International Day of the Girl Child

October 11, 2020 is celebrated as International Day of the Girl Child. Children face many challenges, but girls are at greater risk of certain challenges, such as:

◦ human trafficking

◦ child marriages

◦ physical and sexual abuse

◦ missing school to do chores

◦ violence

Child marriages of girls are tolerated in many cultures. Many turn a blind eye to it and the implications for girls. Boys don’t have to worry about being married off to an older woman as her third or fourth husband. This act alone stifles the girl child in many ways: she stops getting an education (if she was getting one to begin with); she starts child-bearing—sometimes before her body has fully developed to bear children; her future dreams and goals are often killed; and she and her children are often stuck in a never ending cycle of poverty.

We have to do more to protect all children, but especially girls.
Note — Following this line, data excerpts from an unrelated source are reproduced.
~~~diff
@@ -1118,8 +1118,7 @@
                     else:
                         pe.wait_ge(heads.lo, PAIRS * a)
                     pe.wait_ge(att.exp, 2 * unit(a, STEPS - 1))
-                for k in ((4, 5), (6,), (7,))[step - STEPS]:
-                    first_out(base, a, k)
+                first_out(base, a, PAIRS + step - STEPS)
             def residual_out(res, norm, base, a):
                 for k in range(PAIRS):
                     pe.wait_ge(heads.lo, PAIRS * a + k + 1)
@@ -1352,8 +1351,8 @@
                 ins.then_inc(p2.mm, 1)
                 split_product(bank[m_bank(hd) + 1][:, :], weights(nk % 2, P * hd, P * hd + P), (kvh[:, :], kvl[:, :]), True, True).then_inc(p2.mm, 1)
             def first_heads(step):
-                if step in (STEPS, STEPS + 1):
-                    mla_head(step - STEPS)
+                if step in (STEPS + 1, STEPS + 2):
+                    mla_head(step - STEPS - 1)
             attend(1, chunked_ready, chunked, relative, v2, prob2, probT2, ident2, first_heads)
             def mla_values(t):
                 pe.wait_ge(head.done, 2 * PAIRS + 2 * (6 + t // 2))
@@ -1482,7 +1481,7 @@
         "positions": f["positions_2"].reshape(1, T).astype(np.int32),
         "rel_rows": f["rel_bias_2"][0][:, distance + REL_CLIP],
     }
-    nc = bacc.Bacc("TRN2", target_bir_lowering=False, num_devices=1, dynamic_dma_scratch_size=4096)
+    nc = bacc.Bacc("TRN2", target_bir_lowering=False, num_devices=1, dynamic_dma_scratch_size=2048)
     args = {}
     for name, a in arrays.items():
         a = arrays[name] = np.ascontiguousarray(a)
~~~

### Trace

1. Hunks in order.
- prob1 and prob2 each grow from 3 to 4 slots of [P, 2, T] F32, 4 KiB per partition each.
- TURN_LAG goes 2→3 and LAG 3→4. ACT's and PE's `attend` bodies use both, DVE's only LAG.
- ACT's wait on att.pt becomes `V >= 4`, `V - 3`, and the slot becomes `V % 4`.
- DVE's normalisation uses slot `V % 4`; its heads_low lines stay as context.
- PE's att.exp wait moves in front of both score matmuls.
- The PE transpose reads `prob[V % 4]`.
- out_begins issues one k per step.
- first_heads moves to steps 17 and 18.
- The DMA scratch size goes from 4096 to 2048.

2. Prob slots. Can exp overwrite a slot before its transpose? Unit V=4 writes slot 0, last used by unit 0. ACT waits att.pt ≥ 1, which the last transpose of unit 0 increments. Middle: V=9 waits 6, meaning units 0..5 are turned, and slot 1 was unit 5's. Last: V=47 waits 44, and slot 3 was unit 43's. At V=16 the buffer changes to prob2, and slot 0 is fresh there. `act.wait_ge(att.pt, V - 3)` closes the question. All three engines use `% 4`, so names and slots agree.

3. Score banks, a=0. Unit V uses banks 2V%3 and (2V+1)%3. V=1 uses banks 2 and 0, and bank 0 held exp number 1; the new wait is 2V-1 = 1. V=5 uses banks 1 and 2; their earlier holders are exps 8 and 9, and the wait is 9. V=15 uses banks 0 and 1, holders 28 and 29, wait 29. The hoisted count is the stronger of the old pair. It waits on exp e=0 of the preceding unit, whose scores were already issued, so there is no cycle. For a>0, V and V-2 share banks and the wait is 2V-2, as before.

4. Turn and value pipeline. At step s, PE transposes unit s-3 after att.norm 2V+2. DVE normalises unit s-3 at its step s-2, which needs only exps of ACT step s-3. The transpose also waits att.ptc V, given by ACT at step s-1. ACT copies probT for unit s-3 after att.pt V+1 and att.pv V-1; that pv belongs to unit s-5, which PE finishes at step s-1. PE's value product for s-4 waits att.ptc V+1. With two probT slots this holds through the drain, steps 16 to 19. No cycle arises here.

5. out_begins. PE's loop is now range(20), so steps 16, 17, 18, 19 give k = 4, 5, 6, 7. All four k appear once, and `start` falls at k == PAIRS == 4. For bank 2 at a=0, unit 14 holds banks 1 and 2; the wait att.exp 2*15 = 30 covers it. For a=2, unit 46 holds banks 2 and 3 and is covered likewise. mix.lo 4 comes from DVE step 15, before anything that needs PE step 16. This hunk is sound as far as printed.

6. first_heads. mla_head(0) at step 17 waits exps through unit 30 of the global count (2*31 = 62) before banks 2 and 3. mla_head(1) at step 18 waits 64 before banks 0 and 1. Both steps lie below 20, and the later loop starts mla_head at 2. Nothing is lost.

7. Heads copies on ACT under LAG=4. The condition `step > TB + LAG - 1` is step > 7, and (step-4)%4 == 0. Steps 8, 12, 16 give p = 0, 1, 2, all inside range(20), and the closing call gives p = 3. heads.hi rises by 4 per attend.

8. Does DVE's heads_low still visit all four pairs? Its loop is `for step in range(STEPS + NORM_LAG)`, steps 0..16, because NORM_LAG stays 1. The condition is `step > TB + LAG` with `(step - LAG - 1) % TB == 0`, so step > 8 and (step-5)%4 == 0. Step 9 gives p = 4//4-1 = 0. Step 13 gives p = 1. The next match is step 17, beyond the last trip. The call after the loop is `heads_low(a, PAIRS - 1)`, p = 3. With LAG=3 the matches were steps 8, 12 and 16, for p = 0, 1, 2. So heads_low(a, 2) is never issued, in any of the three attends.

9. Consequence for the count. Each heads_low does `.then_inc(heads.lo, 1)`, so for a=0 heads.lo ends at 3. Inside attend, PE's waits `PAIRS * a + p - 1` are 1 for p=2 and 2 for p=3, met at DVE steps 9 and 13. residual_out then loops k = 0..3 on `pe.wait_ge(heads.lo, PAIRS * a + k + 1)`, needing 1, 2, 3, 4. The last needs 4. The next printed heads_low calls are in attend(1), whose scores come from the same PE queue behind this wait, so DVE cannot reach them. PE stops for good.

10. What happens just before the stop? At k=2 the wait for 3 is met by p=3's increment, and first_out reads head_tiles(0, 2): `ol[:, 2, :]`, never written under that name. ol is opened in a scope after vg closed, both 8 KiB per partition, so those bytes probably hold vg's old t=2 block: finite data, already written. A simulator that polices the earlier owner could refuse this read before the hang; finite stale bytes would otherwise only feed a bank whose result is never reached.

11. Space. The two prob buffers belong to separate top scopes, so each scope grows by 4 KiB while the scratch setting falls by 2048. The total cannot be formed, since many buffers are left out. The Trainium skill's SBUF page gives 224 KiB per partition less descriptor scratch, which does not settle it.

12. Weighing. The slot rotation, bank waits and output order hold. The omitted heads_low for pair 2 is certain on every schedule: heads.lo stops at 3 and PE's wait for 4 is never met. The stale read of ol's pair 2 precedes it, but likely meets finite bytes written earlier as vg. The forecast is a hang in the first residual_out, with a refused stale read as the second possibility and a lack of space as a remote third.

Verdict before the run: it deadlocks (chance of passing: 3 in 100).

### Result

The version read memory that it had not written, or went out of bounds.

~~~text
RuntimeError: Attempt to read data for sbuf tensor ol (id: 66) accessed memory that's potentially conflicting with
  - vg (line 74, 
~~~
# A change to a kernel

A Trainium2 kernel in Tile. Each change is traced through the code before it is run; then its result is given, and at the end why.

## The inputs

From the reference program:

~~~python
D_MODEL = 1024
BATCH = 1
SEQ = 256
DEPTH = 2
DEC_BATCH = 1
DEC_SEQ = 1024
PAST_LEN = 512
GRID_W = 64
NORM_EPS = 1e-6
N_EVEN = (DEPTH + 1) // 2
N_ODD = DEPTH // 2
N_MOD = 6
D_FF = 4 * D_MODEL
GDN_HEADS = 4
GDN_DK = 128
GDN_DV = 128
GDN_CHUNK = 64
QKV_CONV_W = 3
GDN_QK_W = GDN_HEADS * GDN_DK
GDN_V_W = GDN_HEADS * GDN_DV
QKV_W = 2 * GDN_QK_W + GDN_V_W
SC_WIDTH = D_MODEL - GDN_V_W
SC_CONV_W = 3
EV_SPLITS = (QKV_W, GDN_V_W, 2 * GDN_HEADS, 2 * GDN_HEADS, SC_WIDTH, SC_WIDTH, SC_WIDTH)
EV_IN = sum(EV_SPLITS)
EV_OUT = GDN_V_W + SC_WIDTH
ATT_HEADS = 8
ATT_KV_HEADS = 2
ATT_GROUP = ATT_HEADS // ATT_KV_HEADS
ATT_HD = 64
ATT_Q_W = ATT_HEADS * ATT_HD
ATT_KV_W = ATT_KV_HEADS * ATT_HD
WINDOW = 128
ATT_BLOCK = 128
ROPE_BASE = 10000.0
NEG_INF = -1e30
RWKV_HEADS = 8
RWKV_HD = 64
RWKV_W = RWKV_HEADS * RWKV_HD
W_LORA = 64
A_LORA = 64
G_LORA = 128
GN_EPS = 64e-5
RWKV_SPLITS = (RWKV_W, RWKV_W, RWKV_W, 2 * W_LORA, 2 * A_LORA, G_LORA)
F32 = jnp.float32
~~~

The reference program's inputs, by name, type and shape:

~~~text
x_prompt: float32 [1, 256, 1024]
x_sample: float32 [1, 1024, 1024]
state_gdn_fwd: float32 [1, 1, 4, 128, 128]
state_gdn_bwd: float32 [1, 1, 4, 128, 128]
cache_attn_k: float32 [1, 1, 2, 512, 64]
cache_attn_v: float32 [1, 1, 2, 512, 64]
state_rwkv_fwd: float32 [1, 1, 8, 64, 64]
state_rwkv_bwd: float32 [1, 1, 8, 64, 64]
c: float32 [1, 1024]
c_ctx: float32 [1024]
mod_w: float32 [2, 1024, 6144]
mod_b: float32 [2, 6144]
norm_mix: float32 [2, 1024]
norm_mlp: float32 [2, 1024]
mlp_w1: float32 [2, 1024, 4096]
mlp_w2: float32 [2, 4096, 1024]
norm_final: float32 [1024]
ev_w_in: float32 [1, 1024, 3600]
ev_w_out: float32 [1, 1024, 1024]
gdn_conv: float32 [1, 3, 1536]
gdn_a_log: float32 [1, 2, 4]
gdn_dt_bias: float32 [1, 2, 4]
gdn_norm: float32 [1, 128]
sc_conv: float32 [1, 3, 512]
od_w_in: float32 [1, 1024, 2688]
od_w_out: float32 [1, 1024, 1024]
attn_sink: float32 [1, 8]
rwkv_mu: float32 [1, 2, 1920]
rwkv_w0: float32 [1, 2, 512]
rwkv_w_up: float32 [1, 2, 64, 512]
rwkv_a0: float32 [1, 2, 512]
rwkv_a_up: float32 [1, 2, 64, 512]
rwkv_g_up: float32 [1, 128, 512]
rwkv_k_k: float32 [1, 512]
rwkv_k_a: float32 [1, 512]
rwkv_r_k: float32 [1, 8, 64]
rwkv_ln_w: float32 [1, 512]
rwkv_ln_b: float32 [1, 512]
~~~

Too many of them are living below their potential due to structural and cultural inequities. These failures around the world don’t only negatively affect girls or the women they will become; they also negate the society achieving its full potential through fully protecting girls and helping them in harnessing their full capabilities. A girl married off too soon ends potential contributions she could have made to science, education and engineering.
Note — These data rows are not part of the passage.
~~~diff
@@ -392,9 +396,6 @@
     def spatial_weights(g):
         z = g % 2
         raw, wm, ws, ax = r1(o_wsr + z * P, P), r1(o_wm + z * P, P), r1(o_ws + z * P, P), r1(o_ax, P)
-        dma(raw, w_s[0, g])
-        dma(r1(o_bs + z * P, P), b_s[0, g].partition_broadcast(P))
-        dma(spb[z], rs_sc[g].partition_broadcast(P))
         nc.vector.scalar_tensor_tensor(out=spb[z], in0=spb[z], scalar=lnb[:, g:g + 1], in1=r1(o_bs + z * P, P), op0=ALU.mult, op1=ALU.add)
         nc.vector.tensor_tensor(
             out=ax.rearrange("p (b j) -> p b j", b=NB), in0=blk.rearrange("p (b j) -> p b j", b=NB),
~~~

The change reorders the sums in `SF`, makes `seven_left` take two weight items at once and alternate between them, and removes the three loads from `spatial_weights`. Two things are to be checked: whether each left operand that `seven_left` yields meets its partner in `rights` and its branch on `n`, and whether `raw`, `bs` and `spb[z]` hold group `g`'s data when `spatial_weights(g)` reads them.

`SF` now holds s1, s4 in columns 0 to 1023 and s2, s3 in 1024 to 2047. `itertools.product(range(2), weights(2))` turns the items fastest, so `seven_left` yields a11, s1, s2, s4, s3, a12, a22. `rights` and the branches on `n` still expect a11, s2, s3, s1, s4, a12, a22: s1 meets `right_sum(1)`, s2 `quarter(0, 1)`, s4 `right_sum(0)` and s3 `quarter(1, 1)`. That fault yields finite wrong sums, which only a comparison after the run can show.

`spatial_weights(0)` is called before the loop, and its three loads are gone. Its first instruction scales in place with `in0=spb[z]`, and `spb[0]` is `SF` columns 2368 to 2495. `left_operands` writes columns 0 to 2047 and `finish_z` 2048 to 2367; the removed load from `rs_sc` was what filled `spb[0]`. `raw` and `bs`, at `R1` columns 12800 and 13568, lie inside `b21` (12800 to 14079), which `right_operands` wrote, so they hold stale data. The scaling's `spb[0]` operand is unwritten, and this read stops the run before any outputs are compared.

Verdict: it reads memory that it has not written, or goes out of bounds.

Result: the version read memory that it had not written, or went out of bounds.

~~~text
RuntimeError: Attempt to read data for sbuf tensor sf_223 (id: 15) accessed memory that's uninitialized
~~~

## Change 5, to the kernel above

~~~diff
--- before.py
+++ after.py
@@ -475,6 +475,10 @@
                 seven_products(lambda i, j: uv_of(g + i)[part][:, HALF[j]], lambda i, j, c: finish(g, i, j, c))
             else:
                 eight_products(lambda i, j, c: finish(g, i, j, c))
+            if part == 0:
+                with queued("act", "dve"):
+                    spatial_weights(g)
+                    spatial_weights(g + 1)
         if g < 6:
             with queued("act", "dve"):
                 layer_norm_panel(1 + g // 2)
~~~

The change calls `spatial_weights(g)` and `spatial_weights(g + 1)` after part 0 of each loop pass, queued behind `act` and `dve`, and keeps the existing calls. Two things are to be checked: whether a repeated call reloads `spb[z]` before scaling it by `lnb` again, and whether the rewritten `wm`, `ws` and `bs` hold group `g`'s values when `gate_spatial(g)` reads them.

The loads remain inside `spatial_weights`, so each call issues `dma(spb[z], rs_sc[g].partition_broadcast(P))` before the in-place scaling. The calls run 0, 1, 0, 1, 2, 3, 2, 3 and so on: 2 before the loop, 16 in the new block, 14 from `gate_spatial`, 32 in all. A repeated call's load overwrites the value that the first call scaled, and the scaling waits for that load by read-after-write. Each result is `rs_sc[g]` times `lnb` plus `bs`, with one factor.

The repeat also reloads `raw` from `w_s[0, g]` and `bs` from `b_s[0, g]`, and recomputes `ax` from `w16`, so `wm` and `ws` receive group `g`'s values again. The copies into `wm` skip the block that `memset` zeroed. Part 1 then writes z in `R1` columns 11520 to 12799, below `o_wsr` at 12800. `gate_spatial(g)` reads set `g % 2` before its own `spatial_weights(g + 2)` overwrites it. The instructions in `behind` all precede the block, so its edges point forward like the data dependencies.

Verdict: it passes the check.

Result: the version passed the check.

Did you know that educating a girl child has far reaching socio-economic impacts on not just her immediate family, but the entire community? That’s because girls are more likely to take care of their parents, the elderly and their siblings. Education, therefore, is one of the greatest tools that can benefit girls, particularly those in developing countries who may be trapped in a cycle of poverty. An educated girl leaves no one behind—she takes everyone along with her as she succeeds.
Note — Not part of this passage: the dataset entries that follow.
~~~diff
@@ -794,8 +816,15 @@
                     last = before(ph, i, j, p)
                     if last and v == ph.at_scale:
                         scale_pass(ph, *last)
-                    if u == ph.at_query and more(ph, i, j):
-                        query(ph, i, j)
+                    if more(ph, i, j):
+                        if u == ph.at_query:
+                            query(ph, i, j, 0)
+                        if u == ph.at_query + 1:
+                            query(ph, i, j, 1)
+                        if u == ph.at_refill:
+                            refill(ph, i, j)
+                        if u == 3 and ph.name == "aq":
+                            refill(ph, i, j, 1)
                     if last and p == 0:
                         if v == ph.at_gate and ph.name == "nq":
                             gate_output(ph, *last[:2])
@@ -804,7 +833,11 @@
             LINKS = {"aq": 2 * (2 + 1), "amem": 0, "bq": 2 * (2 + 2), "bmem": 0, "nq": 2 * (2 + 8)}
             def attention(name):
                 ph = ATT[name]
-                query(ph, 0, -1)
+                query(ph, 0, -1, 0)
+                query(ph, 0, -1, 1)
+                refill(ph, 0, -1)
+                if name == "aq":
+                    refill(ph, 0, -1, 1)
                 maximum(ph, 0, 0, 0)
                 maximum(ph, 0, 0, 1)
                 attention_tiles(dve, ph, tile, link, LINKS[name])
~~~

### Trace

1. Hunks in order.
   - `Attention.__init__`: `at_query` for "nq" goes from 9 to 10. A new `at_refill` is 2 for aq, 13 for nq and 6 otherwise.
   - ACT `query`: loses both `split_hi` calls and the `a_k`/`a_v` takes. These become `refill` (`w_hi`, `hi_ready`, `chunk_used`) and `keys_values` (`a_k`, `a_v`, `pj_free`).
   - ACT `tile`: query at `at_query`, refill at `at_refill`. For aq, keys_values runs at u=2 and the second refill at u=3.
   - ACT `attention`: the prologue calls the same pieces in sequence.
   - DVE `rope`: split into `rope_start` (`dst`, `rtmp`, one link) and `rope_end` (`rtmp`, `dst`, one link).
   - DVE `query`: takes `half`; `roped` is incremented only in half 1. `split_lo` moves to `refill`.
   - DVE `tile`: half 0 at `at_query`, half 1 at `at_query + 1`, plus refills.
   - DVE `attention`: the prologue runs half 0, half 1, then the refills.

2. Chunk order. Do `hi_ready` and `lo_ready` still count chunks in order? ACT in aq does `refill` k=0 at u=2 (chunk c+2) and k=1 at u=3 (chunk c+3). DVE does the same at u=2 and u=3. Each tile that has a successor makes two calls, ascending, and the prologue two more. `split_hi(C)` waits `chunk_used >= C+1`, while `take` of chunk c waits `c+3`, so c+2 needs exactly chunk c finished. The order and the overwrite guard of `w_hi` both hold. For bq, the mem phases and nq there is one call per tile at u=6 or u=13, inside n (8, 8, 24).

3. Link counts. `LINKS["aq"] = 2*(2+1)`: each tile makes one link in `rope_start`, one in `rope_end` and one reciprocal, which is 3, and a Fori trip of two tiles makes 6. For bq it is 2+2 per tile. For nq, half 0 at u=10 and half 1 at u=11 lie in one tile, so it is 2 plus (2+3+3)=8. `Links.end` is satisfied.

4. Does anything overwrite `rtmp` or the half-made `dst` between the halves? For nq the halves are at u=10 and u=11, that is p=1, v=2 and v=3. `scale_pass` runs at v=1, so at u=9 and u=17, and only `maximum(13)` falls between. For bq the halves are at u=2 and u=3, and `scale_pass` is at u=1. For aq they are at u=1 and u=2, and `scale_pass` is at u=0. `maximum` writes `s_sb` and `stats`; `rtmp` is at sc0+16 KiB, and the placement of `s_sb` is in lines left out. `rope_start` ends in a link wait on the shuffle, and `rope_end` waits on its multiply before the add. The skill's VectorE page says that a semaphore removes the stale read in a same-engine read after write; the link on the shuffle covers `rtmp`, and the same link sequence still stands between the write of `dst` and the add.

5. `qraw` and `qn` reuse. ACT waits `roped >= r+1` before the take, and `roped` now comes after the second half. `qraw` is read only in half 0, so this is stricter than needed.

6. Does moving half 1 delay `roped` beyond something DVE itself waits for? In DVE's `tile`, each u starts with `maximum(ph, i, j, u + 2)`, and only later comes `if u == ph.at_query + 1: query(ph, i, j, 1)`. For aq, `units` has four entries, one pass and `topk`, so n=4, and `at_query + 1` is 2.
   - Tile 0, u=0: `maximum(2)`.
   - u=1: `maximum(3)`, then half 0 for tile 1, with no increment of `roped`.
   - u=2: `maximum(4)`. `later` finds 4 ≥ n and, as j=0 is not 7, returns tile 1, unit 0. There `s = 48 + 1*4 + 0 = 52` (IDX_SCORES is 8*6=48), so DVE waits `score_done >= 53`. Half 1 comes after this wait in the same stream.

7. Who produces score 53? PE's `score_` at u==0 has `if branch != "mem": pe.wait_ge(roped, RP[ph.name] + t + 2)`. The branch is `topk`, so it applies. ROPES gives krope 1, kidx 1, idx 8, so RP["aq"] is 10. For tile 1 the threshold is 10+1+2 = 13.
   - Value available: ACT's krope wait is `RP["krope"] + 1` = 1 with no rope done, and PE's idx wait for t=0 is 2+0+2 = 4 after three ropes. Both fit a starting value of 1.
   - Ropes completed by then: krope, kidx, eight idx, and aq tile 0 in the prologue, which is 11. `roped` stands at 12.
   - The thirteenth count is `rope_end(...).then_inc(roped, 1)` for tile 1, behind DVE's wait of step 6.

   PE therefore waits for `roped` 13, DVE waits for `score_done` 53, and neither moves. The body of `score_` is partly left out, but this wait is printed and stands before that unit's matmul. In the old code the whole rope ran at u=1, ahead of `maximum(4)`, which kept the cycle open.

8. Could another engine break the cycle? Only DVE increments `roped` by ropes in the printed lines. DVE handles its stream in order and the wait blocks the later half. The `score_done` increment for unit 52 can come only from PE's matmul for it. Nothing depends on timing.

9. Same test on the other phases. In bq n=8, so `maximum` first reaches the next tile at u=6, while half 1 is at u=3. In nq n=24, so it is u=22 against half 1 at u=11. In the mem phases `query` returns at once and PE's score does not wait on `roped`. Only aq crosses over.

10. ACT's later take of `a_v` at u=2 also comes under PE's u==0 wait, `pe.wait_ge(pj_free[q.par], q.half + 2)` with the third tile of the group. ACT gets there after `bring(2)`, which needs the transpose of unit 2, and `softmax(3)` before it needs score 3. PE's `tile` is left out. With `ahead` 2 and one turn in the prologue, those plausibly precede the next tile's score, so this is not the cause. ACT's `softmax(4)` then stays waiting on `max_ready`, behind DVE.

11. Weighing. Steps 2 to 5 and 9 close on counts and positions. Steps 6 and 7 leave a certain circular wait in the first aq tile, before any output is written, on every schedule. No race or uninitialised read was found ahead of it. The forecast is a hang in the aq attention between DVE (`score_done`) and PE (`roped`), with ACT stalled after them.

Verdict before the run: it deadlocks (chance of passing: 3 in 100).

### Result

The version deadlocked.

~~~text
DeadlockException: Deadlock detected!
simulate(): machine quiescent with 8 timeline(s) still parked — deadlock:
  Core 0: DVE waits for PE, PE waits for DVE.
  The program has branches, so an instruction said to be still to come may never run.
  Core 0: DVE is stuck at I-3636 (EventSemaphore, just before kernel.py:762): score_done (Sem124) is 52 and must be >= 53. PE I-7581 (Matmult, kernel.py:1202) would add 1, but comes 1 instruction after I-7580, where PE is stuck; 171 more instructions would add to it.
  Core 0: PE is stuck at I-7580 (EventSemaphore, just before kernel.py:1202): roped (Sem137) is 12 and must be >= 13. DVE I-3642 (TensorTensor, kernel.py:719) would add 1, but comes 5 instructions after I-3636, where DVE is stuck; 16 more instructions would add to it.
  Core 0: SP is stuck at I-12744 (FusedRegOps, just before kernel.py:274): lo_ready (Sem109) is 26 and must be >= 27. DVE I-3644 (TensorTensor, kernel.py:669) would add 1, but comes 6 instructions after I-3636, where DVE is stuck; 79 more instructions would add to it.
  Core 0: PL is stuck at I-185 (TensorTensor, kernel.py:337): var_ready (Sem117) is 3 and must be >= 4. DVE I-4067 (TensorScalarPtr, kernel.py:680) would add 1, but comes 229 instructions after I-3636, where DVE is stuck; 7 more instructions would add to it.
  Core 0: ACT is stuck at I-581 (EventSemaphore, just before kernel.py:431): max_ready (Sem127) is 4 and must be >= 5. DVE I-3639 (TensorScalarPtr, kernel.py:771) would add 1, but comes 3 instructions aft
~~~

Let us all do our part to protect and empower girls to achieve their full potential. Protect her from predators; help her to go to school; keep her safe from emotional, sexual and physical abuse; provide for her so she doesn’t see marriage as a way out of economic hardship; and teach boys to do their share of household chores so that the burden doesn’t fall squarely on girls’ shoulders. No society achieves its full potential by minimising and underutilising a part of its Human Resources. Men and women, boys and girls, are the complete measure of humanity’s hopes and dreams. Don’t leave girls out of the equation.